▶ **WHAT YOU NEED TO DO**
Look through the lines below and extract any with the word "buffer".

▶ **MATERIAL FOR THIS EXERCISE**
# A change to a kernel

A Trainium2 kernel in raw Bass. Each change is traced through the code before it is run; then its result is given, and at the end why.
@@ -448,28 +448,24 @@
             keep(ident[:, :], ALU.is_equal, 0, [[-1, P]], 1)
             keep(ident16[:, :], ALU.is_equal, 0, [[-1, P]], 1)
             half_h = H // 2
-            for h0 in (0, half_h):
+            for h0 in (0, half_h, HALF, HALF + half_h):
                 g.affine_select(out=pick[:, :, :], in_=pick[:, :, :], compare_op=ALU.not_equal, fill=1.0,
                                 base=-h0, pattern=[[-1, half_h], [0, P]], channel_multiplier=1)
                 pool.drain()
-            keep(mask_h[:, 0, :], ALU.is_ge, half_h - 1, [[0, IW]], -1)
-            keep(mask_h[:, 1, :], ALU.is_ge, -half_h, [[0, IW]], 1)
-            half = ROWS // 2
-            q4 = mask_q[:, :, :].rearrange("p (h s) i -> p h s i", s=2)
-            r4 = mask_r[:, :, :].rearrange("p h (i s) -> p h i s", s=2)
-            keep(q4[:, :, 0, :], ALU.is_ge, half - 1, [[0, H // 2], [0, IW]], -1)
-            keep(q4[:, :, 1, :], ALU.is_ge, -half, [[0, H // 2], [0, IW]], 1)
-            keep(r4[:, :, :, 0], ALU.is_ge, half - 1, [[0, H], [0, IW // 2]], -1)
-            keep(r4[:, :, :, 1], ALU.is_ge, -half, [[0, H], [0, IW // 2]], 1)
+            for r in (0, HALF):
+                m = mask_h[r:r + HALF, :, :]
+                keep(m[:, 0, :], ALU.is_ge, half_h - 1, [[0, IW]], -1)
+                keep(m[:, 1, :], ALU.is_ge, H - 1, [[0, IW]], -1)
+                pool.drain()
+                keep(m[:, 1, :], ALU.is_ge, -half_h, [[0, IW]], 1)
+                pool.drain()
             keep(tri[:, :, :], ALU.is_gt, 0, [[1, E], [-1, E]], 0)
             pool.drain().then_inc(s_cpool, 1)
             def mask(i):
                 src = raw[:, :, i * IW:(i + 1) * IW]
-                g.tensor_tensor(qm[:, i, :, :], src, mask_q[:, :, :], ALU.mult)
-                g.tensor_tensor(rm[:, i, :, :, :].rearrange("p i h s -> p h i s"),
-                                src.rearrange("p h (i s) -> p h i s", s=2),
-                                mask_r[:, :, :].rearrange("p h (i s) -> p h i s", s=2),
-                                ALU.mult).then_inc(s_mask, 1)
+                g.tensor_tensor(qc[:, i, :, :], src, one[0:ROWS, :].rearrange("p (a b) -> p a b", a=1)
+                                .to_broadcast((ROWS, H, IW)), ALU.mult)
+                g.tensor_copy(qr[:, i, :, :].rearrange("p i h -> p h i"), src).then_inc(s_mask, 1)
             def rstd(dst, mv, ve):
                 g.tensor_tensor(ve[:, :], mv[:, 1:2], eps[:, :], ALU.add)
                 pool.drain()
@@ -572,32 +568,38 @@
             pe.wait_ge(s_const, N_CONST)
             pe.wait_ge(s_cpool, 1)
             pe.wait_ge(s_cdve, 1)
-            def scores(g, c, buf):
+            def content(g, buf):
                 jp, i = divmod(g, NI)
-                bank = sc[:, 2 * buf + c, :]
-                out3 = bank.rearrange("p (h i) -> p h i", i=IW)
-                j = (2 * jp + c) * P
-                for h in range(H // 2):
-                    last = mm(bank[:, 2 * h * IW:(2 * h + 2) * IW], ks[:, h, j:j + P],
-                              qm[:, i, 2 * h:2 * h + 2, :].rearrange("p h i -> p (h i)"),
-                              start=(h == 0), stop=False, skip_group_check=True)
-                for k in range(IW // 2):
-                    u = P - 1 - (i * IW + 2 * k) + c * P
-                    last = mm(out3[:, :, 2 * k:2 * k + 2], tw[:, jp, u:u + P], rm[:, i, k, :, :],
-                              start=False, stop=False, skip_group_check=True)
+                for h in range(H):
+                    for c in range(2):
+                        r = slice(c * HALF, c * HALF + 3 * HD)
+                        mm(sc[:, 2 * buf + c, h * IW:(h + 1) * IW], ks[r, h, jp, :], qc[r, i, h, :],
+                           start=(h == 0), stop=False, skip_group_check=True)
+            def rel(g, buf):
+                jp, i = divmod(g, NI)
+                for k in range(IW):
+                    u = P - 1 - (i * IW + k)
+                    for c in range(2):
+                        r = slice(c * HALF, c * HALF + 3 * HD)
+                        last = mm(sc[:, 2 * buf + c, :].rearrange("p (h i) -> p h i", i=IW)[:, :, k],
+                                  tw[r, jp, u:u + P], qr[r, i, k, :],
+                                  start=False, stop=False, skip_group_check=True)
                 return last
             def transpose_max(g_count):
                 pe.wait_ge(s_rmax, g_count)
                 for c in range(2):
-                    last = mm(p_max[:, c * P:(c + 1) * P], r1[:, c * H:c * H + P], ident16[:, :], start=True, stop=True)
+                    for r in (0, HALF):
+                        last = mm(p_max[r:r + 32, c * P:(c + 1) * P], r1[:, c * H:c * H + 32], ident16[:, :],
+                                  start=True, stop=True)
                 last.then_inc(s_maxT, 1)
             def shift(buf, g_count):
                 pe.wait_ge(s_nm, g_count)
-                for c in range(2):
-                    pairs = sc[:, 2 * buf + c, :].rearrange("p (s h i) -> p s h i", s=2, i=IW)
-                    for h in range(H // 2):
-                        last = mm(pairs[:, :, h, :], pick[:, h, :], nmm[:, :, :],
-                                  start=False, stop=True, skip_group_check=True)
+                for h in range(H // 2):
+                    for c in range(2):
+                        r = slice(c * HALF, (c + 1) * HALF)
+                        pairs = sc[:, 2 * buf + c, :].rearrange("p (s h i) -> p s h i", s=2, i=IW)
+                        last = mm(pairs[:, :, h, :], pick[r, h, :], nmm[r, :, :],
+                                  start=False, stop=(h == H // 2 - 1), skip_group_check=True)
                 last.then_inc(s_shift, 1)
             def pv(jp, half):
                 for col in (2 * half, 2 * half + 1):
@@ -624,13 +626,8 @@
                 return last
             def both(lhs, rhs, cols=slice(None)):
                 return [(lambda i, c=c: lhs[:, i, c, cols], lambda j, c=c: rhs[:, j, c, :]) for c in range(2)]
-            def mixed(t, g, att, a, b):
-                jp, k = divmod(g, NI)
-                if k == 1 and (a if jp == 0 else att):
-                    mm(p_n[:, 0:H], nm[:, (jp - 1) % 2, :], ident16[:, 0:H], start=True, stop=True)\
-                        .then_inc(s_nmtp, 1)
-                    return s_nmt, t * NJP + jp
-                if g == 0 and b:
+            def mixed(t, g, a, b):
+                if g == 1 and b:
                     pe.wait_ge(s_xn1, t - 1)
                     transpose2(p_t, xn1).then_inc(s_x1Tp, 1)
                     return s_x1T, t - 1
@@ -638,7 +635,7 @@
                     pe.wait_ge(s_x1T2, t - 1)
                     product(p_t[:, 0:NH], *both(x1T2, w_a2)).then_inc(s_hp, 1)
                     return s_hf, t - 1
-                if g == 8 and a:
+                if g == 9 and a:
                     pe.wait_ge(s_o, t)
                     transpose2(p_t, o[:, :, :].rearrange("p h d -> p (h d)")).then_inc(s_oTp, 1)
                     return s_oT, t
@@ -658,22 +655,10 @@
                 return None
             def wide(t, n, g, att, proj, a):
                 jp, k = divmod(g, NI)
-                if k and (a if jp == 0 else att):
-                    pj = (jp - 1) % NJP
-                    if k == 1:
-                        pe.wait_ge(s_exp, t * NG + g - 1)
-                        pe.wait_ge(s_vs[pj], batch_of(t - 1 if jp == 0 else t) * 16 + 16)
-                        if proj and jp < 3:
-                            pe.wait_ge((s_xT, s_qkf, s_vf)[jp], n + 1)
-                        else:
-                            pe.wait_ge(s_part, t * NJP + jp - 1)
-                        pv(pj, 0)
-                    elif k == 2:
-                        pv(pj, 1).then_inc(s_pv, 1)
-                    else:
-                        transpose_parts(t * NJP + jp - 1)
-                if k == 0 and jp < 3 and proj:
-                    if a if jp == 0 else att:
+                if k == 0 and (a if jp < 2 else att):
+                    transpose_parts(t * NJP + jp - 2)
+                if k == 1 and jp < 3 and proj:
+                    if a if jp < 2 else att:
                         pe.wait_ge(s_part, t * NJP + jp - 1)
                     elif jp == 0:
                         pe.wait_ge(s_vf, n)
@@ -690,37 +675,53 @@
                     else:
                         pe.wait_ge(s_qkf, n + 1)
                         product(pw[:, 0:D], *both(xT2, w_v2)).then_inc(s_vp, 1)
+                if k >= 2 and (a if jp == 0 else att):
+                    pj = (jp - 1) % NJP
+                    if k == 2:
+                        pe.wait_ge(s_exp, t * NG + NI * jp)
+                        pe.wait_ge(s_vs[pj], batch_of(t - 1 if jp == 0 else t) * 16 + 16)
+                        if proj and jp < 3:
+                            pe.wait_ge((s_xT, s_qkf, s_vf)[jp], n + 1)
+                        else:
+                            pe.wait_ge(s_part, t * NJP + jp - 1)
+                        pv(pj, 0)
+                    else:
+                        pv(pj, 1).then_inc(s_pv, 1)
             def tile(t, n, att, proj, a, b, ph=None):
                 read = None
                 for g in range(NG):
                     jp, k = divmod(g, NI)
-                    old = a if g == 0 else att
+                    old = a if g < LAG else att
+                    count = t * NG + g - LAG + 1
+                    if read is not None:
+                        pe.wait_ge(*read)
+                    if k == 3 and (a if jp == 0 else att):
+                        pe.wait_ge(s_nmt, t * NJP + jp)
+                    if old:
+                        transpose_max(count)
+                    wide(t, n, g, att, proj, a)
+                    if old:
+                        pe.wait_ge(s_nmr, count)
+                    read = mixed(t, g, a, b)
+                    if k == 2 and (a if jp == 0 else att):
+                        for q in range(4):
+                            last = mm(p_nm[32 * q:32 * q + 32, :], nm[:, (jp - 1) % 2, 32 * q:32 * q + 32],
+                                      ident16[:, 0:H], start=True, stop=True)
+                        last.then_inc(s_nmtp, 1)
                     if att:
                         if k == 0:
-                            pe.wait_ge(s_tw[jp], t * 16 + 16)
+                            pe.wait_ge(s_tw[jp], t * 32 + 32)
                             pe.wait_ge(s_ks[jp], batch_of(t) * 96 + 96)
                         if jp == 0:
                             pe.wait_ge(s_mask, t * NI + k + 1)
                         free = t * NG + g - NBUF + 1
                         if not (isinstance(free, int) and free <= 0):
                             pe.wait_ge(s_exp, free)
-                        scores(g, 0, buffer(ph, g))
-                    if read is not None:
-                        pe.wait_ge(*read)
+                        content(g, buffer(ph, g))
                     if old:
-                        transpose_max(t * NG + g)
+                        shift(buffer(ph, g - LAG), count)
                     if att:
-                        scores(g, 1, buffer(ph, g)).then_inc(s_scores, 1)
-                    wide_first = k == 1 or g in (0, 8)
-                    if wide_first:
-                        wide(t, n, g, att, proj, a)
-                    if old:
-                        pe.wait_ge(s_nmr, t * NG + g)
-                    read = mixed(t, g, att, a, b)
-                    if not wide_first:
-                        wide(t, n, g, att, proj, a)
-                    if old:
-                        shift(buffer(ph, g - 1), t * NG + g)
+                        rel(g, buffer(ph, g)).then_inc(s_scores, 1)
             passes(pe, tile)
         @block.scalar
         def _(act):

▶ **TASK OUTPUT**
-                        scores(g, 0, buffer(ph, g))
+                        content(g, buffer(ph, g))
+                        shift(buffer(ph, g - LAG), count)
-                        scores(g, 1, buffer(ph, g)).then_inc(s_scores, 1)
-                        shift(buffer(ph, g - 1), t * NG + g)
+                        rel(g, buffer(ph, g)).then_inc(s_scores, 1)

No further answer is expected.